Roadmap

Problem statement¶

Many connectome datasets have undergone heavy proofreading. Information has been logged in the chunkedgraph about how each edit in a dataset affected the segmentation. However, accessing this information requires some knowledge of the chunkedgraph and how the editing infrastructure works. It often requires hitting several endpoints to get out specific information about what has changed. Further, if one is trying to compute derived metadata about how an edit affected things (e.g., "how many synapses were added by this edit?"), this requires even more in depth knowledge about the CAVE ecosystem.

The goal of paleo is to make this information more accessible by exposing some derived information from edit histories.

The philosophy will be to first create an API around these features in this Python package, and make sure that it is useful and easy to use. Some of this information will be fairly slow and burdensome to compute, so in the future we may want to create server-side implementations for some of it. Nevertheless, the Python package will be a good starting point for understanding what is possible and what is useful.

Some potential applications of this work include:

Tooling for monitoring proofreading progress, possibly in real-time
Visualization of proofreading progress
Data extraction for training automated proofreading algorithms
Development of metrics for weighting the impact individual edits
Attaching semantic information to edits, such as "this edit is an undo"
Developing models of how well proofread a cell is

Here, we describe some of the possible features we might want to implement in paleo.

Comparison targets¶

What quantities might we want to compare between roots, operations, timepoints, etc.?
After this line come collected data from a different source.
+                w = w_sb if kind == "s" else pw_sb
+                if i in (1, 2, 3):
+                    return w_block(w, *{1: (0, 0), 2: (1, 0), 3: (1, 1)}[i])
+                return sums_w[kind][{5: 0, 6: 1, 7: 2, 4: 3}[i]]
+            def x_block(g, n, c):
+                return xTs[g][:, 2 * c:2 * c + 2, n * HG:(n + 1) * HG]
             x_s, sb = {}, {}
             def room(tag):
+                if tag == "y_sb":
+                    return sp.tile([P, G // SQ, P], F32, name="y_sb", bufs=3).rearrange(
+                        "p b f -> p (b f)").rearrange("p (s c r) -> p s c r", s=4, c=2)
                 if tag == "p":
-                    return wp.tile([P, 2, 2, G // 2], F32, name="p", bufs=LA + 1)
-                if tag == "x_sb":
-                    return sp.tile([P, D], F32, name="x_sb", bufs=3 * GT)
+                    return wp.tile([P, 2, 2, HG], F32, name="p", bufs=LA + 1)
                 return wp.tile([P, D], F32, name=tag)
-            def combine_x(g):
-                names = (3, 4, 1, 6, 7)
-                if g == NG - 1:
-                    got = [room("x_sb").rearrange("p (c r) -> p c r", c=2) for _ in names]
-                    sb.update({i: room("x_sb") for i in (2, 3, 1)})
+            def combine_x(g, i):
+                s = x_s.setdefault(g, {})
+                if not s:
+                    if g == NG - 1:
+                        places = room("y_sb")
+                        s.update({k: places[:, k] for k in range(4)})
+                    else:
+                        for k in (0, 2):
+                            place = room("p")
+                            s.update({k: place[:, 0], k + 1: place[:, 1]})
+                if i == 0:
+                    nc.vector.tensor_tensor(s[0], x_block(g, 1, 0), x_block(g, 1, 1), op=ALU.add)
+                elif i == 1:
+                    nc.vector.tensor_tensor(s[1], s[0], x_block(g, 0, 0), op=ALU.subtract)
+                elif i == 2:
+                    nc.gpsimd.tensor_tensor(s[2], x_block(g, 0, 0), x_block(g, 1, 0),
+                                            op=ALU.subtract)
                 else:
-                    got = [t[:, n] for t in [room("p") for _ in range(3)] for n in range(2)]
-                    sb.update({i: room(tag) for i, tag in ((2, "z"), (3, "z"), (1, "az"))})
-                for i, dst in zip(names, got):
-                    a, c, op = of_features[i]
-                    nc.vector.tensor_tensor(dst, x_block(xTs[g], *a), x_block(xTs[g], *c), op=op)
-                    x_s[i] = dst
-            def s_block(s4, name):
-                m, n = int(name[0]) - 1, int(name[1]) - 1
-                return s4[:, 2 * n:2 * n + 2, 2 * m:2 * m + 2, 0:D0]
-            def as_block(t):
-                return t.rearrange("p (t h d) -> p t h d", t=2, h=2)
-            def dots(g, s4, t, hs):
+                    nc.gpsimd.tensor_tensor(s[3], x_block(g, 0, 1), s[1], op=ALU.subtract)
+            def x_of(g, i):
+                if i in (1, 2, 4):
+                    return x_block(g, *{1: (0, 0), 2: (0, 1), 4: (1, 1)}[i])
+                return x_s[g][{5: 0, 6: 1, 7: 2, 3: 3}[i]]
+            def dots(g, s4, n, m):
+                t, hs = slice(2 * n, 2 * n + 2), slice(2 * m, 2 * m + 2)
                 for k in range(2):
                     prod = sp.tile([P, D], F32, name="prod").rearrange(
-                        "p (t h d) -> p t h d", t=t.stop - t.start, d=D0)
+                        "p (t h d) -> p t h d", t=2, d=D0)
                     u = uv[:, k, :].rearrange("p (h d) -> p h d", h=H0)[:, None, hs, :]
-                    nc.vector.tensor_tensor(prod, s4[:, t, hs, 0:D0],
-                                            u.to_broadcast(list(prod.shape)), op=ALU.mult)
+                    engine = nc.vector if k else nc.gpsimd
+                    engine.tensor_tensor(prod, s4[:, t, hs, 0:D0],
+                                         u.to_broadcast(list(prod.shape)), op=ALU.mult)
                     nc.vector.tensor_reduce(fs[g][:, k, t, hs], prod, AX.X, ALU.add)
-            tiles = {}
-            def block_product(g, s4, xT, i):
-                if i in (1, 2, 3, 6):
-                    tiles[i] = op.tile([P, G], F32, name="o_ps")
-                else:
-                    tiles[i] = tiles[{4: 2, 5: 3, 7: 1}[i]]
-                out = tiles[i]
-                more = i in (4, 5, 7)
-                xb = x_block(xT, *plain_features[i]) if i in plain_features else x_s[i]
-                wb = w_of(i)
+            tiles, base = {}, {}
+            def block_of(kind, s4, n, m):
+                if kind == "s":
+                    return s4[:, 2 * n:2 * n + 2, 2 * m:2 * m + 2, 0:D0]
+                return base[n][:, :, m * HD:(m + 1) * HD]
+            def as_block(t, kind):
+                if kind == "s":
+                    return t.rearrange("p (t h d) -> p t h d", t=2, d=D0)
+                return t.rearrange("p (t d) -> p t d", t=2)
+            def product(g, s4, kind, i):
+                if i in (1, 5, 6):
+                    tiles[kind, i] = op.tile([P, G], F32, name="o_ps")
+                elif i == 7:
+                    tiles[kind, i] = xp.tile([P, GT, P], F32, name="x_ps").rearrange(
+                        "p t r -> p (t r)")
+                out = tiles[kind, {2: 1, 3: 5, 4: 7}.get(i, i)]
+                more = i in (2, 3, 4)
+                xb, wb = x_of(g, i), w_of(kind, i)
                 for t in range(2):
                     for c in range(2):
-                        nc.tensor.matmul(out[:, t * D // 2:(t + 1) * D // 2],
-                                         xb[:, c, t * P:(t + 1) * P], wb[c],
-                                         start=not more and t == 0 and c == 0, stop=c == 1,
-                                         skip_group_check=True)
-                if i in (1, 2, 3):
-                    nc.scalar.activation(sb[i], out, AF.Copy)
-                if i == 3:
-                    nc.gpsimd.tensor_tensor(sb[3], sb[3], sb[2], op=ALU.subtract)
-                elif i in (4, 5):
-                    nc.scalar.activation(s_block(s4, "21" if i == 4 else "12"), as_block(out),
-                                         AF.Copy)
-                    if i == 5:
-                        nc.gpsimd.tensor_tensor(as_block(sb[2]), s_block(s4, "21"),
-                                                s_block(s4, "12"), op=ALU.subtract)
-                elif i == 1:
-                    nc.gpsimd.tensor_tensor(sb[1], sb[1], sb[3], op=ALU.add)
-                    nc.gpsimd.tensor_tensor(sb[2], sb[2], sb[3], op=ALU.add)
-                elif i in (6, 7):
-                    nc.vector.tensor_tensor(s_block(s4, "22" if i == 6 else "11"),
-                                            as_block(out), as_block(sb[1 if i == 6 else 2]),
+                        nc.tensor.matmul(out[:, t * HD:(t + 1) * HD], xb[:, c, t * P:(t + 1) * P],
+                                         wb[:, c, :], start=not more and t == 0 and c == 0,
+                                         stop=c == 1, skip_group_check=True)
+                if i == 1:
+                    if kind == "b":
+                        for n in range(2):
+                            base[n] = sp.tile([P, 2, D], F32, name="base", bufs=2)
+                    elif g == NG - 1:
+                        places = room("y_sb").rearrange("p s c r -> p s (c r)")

Morphology representations/features¶

One type of comparison is between representations of morphology at various resolutions. These comparisons would return something like added_nodes, removed_nodes, added_edges, removed_edges, etc. For an example, see the functions currently implemented in paleo, which do this already for level2_graphs.

supervoxel_graphs
level2_graphs
skeletons
meshes
synapses

Statistics¶

We also might want to have comparisons of derived statistics of morphology and connectivity. Many of these would be derived from the representations above. I imagine that for any of these statistics, there would be something like path_length_added, path_length_removed, path_length_net (added - removed, so could be negative).

n_level2_nodes (this is actually a decent proxy for path length, w/o skeletonizing)
path_lengths
volume
n_synapses
n_pre_synapses
n_post_synapses
n_edits
n_merges
n_splits

Comparison types¶

For any of the above comparisons, what inputs would be convenient to provide?

compare_roots_{target}: given two roots, compare the target feature.
compare_operation_{target}: given a specific operation ID, compare the target features before and after.
compare_operations_{target}: given a list of operation IDs, compare the target features before and after for each operation.
compare_root_operations_{target}: given a root, compare the target features before and after each operation in its history.
compare_timepoints_{target}: given two timepoints and a root/nucleus ID, compare the target features between the timepoints.